Hi all,                                                                 

I made a proof of concept and implemented my own authentication extension. I am 
however struggling with 

(1)    Changes of guacamole.properties (where I put some settings using a 
prefix hyperv.*) are not picked up until I restart tomcat. I´d appreciate if 
changes would be monitored or picked up at login like is for user-mapping.xml. 
Or am I mislead?

(2)    I need a json parser. Looks like there is none exposed by tomcat8 or 
guacamole. I had to copy a json implemention into my jar, which does not look 
like a good solution to me. Is there a way to refer to a standard json 
implementation?

(3)    It is still unclear to me what configuration changes I can/should 
support, and how to best trigger restore of VMs. One approach I am 
experimenting with is to subclass GuacamoleConfiguration and “monitor” whether 
parameters are accessed and then as a side effect trigger restore. However the 
unpleasant aspect is that I´d also have to cache credentials of the user then. 
Any better approach?

Thanks,

Joachim

 

Von: Joachim Lindenberg [mailto:joac...@lindenberg.one] 
Gesendet: Mittwoch, 28. Februar 2018 15:34
An: user@guacamole.apache.org
Betreff: Authentication mechanism.. Was: New user questions...

 

Hi Mike, all,

let me first understand exactly what you wrote, in particular as I did not 
install the LDAP and database part so far. You write “It is the only 
authentication extension which implements both reading and writing,..”

what exactly is it writing? Configuration data – then I´d prefer to generate 
it. Personalization? Then that sounds more interesting. What types of 
personalization? Maybe including settings like enable-font-smoothing Christian 
mentioned, which might really be users preference or depend on bandwidth.

Then second I´d like to understand my options. I think I have a pretty standard 
Hyper-V setup except for two things: some of the VMs are created by an 
application of mine which also assigns VMConnectAccess authorizations to 
specific user/VM combinations (which also prevents access using VMconnect 
unless the users are also Hyper-V-Administrators, haven´t tested exactly what 
guacamole requires, but I verified I can actually connect using a different 
user). And then I have a mechanism in place that saves/suspends VMs 
aggressively in order to conserve memory on the host.

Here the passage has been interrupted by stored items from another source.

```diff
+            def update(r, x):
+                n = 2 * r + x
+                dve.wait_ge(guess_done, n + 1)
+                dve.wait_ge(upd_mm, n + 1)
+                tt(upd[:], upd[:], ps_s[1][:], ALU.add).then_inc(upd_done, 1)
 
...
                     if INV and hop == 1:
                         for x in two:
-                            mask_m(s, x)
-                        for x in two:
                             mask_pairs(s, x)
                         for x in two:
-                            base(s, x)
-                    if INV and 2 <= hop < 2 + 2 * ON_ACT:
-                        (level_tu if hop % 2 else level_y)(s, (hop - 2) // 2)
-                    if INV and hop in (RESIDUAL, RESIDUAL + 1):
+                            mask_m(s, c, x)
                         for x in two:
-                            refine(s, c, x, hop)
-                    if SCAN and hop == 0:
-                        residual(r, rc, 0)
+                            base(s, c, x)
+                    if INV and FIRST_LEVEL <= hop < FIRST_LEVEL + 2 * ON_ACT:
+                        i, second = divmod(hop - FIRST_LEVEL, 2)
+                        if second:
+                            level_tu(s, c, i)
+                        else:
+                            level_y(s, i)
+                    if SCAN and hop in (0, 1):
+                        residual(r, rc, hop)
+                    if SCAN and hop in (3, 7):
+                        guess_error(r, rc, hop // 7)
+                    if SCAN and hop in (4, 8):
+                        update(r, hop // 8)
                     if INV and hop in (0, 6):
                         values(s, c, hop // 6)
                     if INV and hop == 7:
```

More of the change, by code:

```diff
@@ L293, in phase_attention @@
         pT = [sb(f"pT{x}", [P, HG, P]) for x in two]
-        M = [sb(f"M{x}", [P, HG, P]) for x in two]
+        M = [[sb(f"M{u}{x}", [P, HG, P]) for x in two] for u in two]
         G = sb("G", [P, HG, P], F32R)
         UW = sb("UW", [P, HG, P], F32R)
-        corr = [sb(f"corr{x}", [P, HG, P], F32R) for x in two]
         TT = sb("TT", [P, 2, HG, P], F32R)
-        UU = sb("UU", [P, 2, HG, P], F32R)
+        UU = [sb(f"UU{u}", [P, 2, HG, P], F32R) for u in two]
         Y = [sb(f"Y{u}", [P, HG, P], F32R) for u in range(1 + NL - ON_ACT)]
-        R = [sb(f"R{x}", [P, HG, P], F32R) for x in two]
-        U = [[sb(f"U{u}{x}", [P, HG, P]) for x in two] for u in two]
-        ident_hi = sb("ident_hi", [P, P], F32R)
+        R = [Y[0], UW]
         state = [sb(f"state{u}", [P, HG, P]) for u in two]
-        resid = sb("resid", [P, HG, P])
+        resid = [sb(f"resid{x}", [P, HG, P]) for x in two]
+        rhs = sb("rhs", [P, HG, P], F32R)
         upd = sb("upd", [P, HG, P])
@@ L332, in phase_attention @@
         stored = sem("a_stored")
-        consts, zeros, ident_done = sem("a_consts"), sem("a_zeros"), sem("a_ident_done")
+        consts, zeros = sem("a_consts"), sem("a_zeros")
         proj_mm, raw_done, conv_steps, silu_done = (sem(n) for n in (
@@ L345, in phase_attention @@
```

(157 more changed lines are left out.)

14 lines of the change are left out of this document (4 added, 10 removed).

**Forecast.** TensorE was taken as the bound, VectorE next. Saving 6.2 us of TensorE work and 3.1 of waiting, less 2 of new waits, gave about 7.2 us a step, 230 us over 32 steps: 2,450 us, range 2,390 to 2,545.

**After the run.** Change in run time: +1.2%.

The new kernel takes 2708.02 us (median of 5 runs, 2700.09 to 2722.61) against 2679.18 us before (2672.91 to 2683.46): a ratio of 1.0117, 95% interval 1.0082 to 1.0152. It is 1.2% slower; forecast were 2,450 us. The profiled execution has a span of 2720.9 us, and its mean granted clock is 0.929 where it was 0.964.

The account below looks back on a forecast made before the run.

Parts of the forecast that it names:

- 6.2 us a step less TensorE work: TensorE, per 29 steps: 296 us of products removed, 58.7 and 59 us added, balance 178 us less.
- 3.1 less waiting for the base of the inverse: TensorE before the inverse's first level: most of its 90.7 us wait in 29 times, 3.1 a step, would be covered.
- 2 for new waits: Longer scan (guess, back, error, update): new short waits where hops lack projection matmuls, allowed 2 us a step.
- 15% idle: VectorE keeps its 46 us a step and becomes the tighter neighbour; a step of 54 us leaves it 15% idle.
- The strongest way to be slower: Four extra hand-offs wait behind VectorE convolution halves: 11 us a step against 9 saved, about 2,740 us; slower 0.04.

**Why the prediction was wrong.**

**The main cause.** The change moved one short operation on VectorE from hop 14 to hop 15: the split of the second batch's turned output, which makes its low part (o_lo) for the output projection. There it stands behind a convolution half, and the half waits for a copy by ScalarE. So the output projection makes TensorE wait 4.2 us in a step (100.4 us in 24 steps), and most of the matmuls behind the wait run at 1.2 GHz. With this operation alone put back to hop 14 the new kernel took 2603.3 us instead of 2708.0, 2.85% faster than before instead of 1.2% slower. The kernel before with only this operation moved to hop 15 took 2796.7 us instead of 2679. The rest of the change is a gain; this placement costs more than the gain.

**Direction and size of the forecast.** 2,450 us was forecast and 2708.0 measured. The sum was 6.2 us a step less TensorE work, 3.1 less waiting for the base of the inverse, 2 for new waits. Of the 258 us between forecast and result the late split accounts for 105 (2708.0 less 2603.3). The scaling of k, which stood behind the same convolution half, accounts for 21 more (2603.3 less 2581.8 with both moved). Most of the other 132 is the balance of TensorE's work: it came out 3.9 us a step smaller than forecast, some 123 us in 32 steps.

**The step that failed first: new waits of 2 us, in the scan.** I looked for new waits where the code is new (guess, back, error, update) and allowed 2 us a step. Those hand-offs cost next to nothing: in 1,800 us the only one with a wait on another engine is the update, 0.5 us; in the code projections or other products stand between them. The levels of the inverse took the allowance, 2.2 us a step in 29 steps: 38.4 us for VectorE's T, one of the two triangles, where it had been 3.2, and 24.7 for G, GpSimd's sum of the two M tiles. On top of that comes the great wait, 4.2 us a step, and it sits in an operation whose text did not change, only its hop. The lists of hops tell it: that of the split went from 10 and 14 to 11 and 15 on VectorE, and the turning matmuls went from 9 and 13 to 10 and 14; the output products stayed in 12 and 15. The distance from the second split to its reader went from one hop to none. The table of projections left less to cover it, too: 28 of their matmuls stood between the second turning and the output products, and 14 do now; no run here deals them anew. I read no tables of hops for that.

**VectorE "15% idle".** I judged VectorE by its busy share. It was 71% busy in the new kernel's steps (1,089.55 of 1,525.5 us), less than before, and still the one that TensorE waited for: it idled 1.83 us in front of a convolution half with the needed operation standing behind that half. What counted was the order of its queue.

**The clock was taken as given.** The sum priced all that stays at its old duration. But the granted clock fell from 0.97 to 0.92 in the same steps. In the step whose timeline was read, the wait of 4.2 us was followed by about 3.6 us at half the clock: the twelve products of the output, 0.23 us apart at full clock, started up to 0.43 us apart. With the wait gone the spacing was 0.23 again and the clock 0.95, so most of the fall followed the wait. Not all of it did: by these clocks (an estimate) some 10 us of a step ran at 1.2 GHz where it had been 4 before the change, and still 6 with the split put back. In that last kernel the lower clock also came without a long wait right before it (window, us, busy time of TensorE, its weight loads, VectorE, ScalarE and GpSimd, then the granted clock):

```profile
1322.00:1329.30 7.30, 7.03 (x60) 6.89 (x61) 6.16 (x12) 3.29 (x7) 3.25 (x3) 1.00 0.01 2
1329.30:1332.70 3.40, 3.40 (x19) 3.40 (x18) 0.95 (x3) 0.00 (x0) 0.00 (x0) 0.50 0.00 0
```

What I´d do in an authentication mechanism is to call a service on the hyper-V 
server doing two things: first check user&password against the local 
authentication systems (which includes support for local, domain, and microsoft 
users). If that succeeds, enumerate the VMs the user is authorized to and 
generate the relevant configuration connection.

Does that make sense? 

Obviously the server running on hyper-V is Hyper-V specific, whereas the client 
part could be very generic and don´t really care about whether it is Hyper-V or 
some other backend.

Now an interesting question is how to deal with the aggressive save: ideally 
one would include suspended VMs in the connections and then trigger the resume 
operation when a user picks that. Is that possible? How?

Thanks & Best Regards,

Joachim

 

 

Von: Mike Jumper [mailto:mike.jumper@guac-d <mailto:mike.jum...@guac-dev.org> 
ev.org] 
Gesendet: Dienstag, 27. Februar 2018 08:04
An: user@guacamole.apache.org <mailto:user@guacamole.apache.org> 
Betreff: Re: New user questions...

 

On Mon, Feb 26, 2018 at 10:45 PM, Joachim Lindenberg <joac...@lindenberg.one 
<mailto:joac...@lindenberg.one> > wrote:

...

*       w.r.t. ldap & database – my installation is very small w.r.t. the 
number of users (2-3) and virtual systems (5-10).  A database sounds 
overengineered to me especially considering operations (backup).

 

Small or large, the database authentication backend is really the best way to 
go. It is the only authentication extension which implements both reading and 
writing, thus providing a web-based management interface for connections and 
users, and the only extension which implements full screen sharing, logging of 
connection access, etc.

 

Generating user-mapping.xml on the Hyper-V host sounds like one approach I 
might try

 

I strongly recommend against auto-generating XML as a means of throwing 
together integration quickly:

 

http://guacamole.apache.org/faq/#integrate-auth

 

(but I dislike the passwords in that and would prefer to get them from LDAP), 
or I am considering to plug in my own authentication – but that will take some 
programming time.

 

Nevertheless, if you wish to tightly integrate Guacamole with your own 
authentication, this is exactly the way it should be done.

 

Actually I think Guacamole could standardize a rest based client

 

Guacamole's interface is already driven by a REST sevice.

 

using basic authentication (forwarding the credentials received)

 

Guacamole also already pulls credentials from HTTP basic auth if they are not 
otherwise provided. If you implement your own authentication extension, you can 
also explicitly do this, but the username/password from HTTP basic auth will be 
automatically pulled into the Credentials object already.